Monday 21 April 2014

LW 103 : LEGAL METHOD ------- BY. MWL. JAPHET MASATU

LEGAL METHODS:
UNDERSTANDING AND USING CASES AND STATUTES (2nd Ed.)

      How should students begin their legal education? Professor Peter Strauss's innovative materials build on a Columbia Law School commitment reaching back to Karl Llewellyn's Bramble Bush -- that legal education should start with orientation to the materials lawyers use and the institutions they deal with. Professor Strauss focuses on the skills beginning law students need for using cases, statutes, and secondary materials in their education. He does so by following the development across time of American legal doctrines about product liability and workplace injury, caselaw and statutory, and of the institutions that created those doctrines, judicial and legislative. Along the way, students encounter not only the appellate opinions typical of law school teaching materials, but also lawyers' arguments and briefs, considerable stretches of legislative history materials, and a good deal of secondary literature -- largely, excerpts bearing on the continuing controversies over statutory interpretation.

      Cases are relatively few, and lightly edited, as they should be in beginning materials. They are presented in historical order, in an arrangement suggested by Llewellyn's work and by Grant Gilmore's short "Ages of American Law," with interspersed textual materials and notes intended to focus student attention on the skills of case reading and case synthesis. For the first few, excerpts from the reports of counsels' arguments are included; teachers using these materials will easily be able to convey how lawyers' arguments, as well as judicial analyses, shape opinions. Students experiencing the development of product liability doctrine from early Nineteenth Century to early Twenty-first will discover for themselves the engines and the malleability of the common law, the differences between great judges and poor ones, the necessary connections between developing society and social institutions, and developing law. Care has been taken to see to it that the great judges predominate, although not always their greatest work.

      Statutes, present from the beginning, emerge as one works through the materials as an increasingly important source of law -- today, the dominant source of law -- and with them come the disputes over interpretation. Over half the book is concerned with questions of statutory development and interpretation and, to a limited extent, the emergence as well of administrative agencies responsible for the implementation of statutory regimes. Professor Strauss insists, as few such materials do, that students encounter statutory problems through lawyers' eyes, not judges'. Thus, the first extensive set of statutory materials concerns the Federal Railroad Safety Appliances Act of 1893, a two-page, eight-section statute mandating the use (inter alia) of automatic couplers on "cars." Students are asked first to identify interpretive problems in relation to three problems lawyers would have encountered before any court saw the statute -- two of them involving considerable client investment. Next, they are asked to read edited materials from the legislative history, and excerpts from ICC reports about the statute and its implementation during the period between enactment and effective date. These are, of course, materials the General Counsel of the Southern Pacific would have had available to him and been interested to know about, long before the statute got to court. Only then do students encounter judicial opinions.

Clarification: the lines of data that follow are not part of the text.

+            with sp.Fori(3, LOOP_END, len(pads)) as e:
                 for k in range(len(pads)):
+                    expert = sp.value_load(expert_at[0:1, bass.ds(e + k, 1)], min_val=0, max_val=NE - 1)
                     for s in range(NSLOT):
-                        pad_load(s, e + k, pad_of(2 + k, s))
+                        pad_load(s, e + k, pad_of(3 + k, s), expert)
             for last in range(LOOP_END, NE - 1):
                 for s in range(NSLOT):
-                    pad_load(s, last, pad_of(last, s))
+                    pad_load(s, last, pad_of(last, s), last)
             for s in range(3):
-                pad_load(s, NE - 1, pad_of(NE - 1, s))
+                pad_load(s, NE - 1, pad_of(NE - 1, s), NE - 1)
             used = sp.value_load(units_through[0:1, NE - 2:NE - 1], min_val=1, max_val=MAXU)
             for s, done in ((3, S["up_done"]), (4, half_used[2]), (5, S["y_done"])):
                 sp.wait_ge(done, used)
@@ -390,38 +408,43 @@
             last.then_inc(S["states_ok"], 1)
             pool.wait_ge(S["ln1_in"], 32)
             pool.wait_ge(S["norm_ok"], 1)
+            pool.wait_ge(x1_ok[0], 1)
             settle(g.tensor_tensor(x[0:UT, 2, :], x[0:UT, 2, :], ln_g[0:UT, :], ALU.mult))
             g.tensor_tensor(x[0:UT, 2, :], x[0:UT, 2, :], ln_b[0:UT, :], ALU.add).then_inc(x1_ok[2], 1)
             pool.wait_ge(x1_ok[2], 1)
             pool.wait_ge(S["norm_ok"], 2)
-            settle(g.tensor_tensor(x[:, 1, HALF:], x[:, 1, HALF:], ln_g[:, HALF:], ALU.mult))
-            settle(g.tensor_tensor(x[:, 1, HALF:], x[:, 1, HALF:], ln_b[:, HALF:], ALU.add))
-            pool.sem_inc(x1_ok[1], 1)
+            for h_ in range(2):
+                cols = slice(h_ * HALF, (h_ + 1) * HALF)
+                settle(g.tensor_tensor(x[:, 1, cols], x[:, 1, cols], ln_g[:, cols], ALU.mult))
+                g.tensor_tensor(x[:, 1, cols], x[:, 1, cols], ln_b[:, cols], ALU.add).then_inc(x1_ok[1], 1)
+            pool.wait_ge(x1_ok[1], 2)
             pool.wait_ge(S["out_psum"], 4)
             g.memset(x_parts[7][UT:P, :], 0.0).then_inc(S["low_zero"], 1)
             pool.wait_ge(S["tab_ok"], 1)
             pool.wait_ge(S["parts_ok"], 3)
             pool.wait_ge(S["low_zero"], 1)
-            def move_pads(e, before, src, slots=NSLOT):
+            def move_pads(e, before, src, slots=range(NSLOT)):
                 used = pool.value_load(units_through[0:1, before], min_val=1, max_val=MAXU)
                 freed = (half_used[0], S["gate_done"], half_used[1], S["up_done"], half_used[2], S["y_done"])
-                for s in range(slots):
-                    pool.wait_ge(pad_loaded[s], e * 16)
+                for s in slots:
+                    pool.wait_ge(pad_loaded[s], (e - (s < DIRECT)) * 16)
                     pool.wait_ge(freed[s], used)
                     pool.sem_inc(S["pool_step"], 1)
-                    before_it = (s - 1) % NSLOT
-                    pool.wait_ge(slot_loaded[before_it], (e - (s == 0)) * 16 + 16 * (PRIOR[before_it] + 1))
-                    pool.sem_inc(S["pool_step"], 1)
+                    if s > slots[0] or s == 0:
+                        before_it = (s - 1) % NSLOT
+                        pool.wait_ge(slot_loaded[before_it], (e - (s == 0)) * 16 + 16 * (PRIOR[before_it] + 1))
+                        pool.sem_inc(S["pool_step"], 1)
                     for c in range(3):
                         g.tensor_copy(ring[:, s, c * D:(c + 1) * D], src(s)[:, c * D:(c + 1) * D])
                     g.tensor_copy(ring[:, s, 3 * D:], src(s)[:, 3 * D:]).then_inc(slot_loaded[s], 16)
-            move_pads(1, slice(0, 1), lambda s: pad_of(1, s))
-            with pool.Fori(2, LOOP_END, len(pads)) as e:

      Subsequent materials bearing on statutory interpretation explore the move from formalism to realism and back again, with careful attention to the changing character of Congress over the years. Both the New Deal changes and contemporary debates are thoroughly explored, through caselaw and secondary literature. Again, Congress and lawyers' work with its output are put into the foreground. Here the focal problem concerns the possibility of reimbursing litigating expenses for parents who successfully sue to force special educational arrangements for their children. The materials begin with a statutory problem, next illuminated by excerpts from Supreme Court briefs. The Court's decision follows, as does Congress's prompt and emphatic repudiation of that decision -- legislative materials whose changed character from those of the RSA will be evident and provocative for discussion, and which leave open the problem your students are asked to resolve. A subsequent series of decisions by the Court answer questions no Member of Congress may have known to ask; do they now control the problem put? Divided decisions of the Eighth Circuit Court of Appeals (2003) and of the Supreme Court (2006) explore the debates, on the merits and on statutory technique. The materials conclude with excerpts from the secondary literature debates; brief further attention to the problem of agency statutory interpretation (Chevron and its sequelae); interpretive problems drawing on three very recent Supreme Court decisions revealing the fracture lines over interpretive issues; and a thoughtful essay on the problems of contemporary judging by the Hon. Gerard Lynch, long Prof. Strauss's colleague and now a judge of the US District Court for the Southern District of New York.